WEDNESDAY, Dec. 7, 2022 (HealthDay News) – Patients with hormone receptor (HR)-positive, HER2-negative advanced breast cancer treated with ribociclib plus endocrine therapy (ET) had fewer adverse events and significantly longer progression-free survival than those treated with combination chemotherapy, according to a study presented at the San Antonio Breast Cancer Symposium, held from Dec. 6 to 10.
Yen-Shen Lu, M.D., Ph.D., from National Taiwan University College of Medicine in Taipei, and colleagues compared the progression-free survival, time to treatment failure, and overall response rate of patients with aggressive breast cancer treated with ribociclib plus ET to those treated with combination chemotherapy, as part of the phase II RIGHT Choice trial.
“For HR-positive, HER2-negative advanced breast cancer patients with high tumor burden or aggressive disease features, many physicians prefer to use chemotherapy or even combination chemotherapy for a higher chance of tumor control rate,” Lu told Elsevier’s PracticeUpdate. “This study provides evidence that first-line ribociclib plus ET could be a better choice.”
For the trial, 222 premenopausal or perimenopausal patients with HR-positive, HER2-negative, aggressive breast cancer (visceral crisis, 52.3 percent) with no prior systemic therapy were recruited; 112 patients were randomly assigned to ribociclib (600 mg daily, three weeks on/one week off) plus an aromatase inhibitor – letrozole or anastrozole – and goserelin and 110 patients were assigned to a physicians’ choice combination chemotherapy regimen (docetaxel plus capecitabine, paclitaxel plus gemcitabine, or capecitabine plus vinorelbine). To balance the groups, randomization was further stratified by liver metastasis and whether the disease-free interval (duration from date of complete tumor resection for primary breast cancer lesion to the date of documented disease recurrence) was less than two years.

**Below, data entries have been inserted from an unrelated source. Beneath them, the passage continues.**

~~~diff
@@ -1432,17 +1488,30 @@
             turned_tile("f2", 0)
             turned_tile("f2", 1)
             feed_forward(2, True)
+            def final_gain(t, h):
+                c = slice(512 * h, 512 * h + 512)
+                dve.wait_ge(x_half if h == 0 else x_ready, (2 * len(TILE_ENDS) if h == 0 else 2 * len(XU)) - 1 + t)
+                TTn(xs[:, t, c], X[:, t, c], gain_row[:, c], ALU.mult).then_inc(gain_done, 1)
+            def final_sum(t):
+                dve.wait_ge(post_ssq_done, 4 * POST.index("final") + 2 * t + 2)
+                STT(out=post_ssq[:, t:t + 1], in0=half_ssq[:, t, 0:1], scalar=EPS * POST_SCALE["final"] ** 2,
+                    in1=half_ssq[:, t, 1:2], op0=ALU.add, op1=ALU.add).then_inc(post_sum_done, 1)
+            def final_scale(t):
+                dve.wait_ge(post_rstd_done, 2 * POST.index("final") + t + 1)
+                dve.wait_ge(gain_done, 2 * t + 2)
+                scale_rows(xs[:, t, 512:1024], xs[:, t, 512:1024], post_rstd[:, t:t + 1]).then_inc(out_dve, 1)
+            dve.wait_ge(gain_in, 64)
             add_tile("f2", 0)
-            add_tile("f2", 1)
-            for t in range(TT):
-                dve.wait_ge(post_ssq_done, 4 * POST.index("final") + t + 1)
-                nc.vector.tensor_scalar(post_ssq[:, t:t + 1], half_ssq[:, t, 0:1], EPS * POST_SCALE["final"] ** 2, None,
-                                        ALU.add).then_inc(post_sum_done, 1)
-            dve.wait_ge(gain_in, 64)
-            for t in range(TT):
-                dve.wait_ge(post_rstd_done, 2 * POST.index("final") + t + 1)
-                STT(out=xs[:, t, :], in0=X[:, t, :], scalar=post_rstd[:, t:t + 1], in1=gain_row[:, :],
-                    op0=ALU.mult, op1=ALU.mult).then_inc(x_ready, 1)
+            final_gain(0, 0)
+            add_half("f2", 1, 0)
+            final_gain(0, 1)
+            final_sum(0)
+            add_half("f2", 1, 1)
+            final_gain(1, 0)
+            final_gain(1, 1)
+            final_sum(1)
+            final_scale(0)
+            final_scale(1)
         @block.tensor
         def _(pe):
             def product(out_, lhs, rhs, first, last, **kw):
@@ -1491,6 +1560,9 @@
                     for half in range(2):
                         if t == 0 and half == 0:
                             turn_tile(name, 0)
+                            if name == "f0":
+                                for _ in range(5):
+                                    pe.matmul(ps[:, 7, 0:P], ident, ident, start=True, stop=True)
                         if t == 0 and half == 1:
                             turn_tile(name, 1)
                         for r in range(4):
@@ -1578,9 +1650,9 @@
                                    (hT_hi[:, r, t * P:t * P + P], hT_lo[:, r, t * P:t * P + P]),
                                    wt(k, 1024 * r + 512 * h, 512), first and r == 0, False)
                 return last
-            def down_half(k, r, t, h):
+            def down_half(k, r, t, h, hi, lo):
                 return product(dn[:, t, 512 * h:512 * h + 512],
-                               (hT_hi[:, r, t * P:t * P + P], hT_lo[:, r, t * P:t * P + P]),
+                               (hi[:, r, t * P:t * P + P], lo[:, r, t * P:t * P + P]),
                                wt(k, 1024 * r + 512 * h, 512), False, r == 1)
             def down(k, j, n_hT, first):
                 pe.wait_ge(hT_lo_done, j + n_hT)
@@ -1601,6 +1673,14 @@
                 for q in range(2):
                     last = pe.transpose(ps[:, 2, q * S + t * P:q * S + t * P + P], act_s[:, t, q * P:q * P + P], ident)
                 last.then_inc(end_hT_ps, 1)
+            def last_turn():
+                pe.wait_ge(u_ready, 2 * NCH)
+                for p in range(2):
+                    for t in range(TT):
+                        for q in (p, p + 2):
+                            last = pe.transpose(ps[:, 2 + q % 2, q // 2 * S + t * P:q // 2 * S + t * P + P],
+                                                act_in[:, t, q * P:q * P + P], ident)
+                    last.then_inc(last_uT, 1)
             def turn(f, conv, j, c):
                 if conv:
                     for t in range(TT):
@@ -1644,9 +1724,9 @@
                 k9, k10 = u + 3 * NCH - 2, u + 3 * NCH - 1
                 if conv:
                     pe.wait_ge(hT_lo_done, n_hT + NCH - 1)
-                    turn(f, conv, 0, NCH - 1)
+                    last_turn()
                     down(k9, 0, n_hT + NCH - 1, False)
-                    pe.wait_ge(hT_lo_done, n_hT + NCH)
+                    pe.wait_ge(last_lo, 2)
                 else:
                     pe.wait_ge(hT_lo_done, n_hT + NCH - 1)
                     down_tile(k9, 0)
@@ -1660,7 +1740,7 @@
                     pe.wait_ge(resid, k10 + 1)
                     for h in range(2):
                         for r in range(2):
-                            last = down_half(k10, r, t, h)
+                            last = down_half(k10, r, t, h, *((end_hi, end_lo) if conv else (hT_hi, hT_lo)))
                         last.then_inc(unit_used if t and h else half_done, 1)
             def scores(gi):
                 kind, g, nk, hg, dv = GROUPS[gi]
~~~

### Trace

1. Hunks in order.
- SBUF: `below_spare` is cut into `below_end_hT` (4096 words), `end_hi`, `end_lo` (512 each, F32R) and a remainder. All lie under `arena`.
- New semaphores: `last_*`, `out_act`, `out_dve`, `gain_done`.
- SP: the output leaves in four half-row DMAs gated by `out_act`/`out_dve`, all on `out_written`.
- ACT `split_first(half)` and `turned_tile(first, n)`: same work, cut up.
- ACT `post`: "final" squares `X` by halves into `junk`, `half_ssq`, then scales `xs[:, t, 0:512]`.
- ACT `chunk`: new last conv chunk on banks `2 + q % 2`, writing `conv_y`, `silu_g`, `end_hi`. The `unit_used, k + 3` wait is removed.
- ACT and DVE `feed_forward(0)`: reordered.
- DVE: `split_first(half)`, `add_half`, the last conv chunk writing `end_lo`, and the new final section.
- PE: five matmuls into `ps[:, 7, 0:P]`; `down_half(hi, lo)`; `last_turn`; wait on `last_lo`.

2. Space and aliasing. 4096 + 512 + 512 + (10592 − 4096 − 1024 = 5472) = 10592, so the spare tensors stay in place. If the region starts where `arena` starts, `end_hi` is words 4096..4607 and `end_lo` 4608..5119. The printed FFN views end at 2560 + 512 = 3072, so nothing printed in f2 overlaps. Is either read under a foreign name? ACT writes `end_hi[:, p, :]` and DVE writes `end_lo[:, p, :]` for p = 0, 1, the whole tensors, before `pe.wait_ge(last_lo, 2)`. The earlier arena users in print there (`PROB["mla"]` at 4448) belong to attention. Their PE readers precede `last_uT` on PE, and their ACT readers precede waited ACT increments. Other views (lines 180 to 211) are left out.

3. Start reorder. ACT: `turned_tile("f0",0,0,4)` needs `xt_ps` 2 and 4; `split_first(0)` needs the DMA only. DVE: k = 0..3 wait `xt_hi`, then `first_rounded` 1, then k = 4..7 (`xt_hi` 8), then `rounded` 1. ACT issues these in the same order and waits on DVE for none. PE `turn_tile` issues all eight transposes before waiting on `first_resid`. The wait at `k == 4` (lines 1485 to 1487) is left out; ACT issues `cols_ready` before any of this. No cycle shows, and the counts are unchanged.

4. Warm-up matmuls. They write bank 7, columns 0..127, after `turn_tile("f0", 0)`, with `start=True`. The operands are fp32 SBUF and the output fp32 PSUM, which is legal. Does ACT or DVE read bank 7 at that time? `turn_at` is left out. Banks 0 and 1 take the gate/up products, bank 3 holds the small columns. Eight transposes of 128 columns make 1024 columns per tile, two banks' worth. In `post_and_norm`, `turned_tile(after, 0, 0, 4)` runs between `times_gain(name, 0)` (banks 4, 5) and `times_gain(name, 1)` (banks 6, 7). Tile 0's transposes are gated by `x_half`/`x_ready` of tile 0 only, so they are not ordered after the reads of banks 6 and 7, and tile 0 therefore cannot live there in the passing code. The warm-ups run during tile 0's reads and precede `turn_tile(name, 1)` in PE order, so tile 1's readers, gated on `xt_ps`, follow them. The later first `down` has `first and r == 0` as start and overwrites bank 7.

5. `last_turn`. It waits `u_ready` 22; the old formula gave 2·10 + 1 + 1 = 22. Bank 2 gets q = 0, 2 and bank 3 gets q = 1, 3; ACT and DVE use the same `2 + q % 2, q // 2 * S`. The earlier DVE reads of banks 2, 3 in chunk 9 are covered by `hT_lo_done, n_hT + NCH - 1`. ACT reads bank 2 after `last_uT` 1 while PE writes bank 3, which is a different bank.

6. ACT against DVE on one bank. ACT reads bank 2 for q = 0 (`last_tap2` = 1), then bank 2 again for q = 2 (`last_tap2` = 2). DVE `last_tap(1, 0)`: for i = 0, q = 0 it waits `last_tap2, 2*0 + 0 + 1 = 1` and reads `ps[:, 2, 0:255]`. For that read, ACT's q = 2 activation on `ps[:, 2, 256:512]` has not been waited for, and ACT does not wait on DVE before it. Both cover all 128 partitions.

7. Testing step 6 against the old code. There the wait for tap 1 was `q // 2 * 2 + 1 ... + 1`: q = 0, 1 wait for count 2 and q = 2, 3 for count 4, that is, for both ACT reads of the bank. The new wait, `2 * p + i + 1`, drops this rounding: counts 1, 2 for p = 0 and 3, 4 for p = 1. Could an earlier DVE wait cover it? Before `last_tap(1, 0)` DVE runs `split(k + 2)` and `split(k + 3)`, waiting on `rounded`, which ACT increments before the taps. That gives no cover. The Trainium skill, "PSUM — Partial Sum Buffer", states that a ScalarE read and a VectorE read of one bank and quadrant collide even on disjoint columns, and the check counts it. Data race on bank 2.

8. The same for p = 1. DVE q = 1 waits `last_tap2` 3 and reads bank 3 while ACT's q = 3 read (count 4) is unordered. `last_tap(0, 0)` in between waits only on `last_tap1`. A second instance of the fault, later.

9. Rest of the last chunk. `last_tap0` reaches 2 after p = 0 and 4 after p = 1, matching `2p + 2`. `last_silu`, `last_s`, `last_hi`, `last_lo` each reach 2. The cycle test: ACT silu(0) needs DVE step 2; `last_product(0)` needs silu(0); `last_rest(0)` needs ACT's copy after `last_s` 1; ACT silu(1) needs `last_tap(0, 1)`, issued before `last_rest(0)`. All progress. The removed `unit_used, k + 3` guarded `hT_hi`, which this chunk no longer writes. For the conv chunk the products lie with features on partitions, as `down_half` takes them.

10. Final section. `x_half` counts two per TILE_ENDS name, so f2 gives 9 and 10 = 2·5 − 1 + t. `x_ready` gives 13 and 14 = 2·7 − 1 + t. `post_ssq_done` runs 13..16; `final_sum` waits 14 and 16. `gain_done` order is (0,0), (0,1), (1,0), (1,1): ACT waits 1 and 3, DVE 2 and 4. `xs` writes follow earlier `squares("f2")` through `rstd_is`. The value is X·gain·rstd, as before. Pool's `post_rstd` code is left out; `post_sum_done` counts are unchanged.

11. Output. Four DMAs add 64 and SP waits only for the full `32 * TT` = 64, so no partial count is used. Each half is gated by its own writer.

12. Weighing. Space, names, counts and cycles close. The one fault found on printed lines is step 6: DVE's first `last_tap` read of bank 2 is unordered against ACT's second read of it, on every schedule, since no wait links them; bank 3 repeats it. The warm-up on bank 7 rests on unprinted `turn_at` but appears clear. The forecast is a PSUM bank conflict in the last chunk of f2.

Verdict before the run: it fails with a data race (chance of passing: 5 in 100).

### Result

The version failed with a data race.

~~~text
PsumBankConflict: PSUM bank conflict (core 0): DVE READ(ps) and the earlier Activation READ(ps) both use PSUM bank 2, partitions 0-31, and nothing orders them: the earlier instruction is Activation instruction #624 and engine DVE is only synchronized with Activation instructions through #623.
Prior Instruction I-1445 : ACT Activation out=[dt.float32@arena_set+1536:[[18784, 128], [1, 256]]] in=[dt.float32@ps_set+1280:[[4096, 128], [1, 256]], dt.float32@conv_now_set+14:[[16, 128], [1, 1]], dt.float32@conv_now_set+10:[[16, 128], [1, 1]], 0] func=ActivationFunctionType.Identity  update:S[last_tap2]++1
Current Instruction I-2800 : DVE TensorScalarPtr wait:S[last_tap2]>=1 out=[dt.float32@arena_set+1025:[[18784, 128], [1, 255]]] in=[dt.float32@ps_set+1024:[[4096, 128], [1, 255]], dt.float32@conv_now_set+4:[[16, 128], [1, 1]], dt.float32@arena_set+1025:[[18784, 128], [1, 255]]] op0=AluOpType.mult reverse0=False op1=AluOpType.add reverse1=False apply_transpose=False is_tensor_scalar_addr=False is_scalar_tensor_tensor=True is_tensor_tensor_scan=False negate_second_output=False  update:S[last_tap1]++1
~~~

The researchers found that during a median follow-up of 24.1 months, 45.5 percent of patients remained on treatment in the ribociclib + ET group versus 23.6 percent in the chemotherapy group. Progression-free survival, the primary endpoint, was significantly longer in the ribociclib-plus-ET group (24.0 versus 12.3 months with chemotherapy; hazard ratio [HR], 0.54; P = 0.0007). The median time to treatment failure was also longer for ribociclib plus ET (18.6 versus 8.5 months, respectively; HR, 0.45). Overall survival data were not yet available at data cutoff. The overall response rate was similar for the groups (65.2 versus 60.0 percent).
“A biomarker study is ongoing, to see whether we can pick up which specific population may still need chemotherapy as front-line treatment in critical situations,” Lu told Elsevier’s PracticeUpdate. “Also, we excluded patients with estrogen receptor less than 10 percent and patients with bilirubin higher than 1.5-fold of the upper limit of normal. We need to know if the current conclusion could apply for these populations in future study.”
No new safety signals were seen with ribociclib. Further, ribociclib plus ET was associated with lower rates of treatment-related serious adverse events (AEs) compared with chemotherapy (1.8 versus 8.0 percent) and lower rates of discontinuation due to treatment-related AEs (7.1 versus 23.0 percent).
Lu disclosed financial ties to the pharmaceutical industry, including Novartis, which funded the study.